Saoul et vociférant, Florian B. ouvre le feu sur Chantal J., une artiste peintre de 54 ans, avant de lui écraser le visage à coups de crosse de fusil de chasse. Il tire ensuite au mousqueton sur un jeune couple, Marc et Emilie M. Lui est grièvement blessé au bassin et à la cuisse. Touchée par au moins quatre projectiles, Emilie M. ne survivra pas; elle était la maman d’un petit garçon de 2 ans et d’une petite fille de 6 mois. Le forcené abat encore Lia A., une grand-maman attentionnée de 79 ans, de deux balles, dans la tête et le cou. Lorsque les policiers arrivent sur les lieux, le forcené leur fait face, va à leur rencontre, les menaçant de ses armes. Il est neutralisé à 21h30 par les hommes du groupe d’intervention.

La dérive d’un bon garçon

Le Valais découvre alors avec effarement la dérive de ce bon garçon, poli et amateur de nature, membre du ski-club, dessinateur en génie civil de formation et capitaine à l’armée. Une descente aux enfers où se mêlent schizophrénie, burn-out, consommation de cannabis, abus d’alcool, séjour à l’Hôpital psychiatrique de Malévoz en 2005, qui aboutiront quatre ans plus tard à une mise sous tutelle.

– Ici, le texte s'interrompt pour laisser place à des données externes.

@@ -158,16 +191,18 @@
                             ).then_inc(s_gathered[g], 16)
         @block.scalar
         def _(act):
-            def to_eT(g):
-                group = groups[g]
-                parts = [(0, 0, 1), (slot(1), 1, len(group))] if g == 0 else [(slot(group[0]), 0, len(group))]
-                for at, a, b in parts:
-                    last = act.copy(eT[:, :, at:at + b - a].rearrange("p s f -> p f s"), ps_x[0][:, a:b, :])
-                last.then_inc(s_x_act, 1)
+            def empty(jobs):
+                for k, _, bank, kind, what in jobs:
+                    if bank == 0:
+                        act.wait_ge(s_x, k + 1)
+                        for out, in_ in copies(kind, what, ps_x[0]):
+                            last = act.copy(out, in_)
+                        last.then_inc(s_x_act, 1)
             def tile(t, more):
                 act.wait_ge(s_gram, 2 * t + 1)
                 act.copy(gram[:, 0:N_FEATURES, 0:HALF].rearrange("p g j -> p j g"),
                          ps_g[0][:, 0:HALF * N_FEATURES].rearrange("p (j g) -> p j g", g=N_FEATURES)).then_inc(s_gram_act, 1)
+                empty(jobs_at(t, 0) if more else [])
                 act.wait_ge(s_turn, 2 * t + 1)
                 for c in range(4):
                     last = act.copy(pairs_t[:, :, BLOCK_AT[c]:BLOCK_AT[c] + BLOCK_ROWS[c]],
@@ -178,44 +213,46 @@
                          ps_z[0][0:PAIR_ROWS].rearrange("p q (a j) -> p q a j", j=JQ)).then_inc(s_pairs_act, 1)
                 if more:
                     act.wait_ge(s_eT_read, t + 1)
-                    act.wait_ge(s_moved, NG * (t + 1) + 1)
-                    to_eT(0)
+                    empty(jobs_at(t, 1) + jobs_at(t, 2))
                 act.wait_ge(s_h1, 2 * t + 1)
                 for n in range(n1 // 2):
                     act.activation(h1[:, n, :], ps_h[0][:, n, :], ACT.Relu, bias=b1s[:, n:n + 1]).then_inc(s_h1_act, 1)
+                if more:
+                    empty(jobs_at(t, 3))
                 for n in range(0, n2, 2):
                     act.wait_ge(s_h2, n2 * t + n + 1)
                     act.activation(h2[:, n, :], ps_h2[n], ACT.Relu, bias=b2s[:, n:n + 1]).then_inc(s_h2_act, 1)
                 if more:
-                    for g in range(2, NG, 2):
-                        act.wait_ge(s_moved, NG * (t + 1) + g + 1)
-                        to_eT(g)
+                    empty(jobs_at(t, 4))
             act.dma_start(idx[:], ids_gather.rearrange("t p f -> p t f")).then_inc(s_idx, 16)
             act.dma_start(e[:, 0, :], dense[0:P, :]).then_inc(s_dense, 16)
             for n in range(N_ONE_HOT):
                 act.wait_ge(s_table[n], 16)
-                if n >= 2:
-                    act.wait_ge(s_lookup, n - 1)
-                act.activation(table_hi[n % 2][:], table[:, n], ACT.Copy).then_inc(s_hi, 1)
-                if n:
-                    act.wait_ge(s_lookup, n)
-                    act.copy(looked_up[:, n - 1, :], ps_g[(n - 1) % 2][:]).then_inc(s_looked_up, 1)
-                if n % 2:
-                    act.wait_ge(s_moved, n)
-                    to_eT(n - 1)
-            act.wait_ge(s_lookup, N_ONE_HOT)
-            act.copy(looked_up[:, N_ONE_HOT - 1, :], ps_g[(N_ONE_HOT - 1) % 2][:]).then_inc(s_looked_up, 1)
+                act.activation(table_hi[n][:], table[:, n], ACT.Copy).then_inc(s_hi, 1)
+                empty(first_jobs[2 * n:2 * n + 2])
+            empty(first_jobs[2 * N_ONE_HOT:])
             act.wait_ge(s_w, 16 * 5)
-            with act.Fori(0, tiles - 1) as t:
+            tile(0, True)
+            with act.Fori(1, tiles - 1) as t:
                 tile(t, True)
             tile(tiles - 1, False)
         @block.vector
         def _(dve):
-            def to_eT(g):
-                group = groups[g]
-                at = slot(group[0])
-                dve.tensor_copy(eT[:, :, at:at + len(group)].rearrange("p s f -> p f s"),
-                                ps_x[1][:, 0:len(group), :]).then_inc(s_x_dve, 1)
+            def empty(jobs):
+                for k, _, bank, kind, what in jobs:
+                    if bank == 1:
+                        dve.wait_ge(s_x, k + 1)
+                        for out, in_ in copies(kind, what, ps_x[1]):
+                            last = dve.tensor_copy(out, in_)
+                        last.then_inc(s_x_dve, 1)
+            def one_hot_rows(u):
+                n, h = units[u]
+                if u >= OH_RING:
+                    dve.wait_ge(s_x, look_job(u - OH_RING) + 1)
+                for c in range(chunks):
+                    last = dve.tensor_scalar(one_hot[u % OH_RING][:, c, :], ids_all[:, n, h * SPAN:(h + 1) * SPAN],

Incapable de travailler, au bénéfice d’une rente AI, l’homme se réfugiera dans la solitude, s’adonnant à de longues balades dans la montagne. Il apparaît à ses voisins comme inoffensif. Il est en fait devenu une bombe à retardement, ayant amassé chez lui un impressionnant stock d’armes et de munitions. Un arsenal ahurissant, comprenant poignards, sabres japonais, haches, pistolets, fusils, jusqu’à un lance-roquettes Panzerfaust.

«Voleurs d’enfant»

Au milieu de toutes ses armes, les enquêteurs trouveront une photo de mariage de ses parents lacérée de coups de couteau et portant l’inscription «voleurs d’enfant»… Pour Audrey Wilson-Moret, l’avocate de Florian B., aujourd’hui incarcéré à Gorgier dans le canton de Neuchâtel, il ne fait aucun doute que son client est totalement irresponsable de ses actes: «Il ne comprend pas les enjeux de ce procès, ni ne réalise ce qu’il a commis. Il est dans un déni total, un déni déjà de sa propre maladie.» Avocat de la partie adverse, Jean-Luc Addor se demande néanmoins jusqu’à quel point Florian B. est irresponsable et si ses troubles ne font pas partie d’une certaine stratégie de défense. La justice valaisanne tranchera.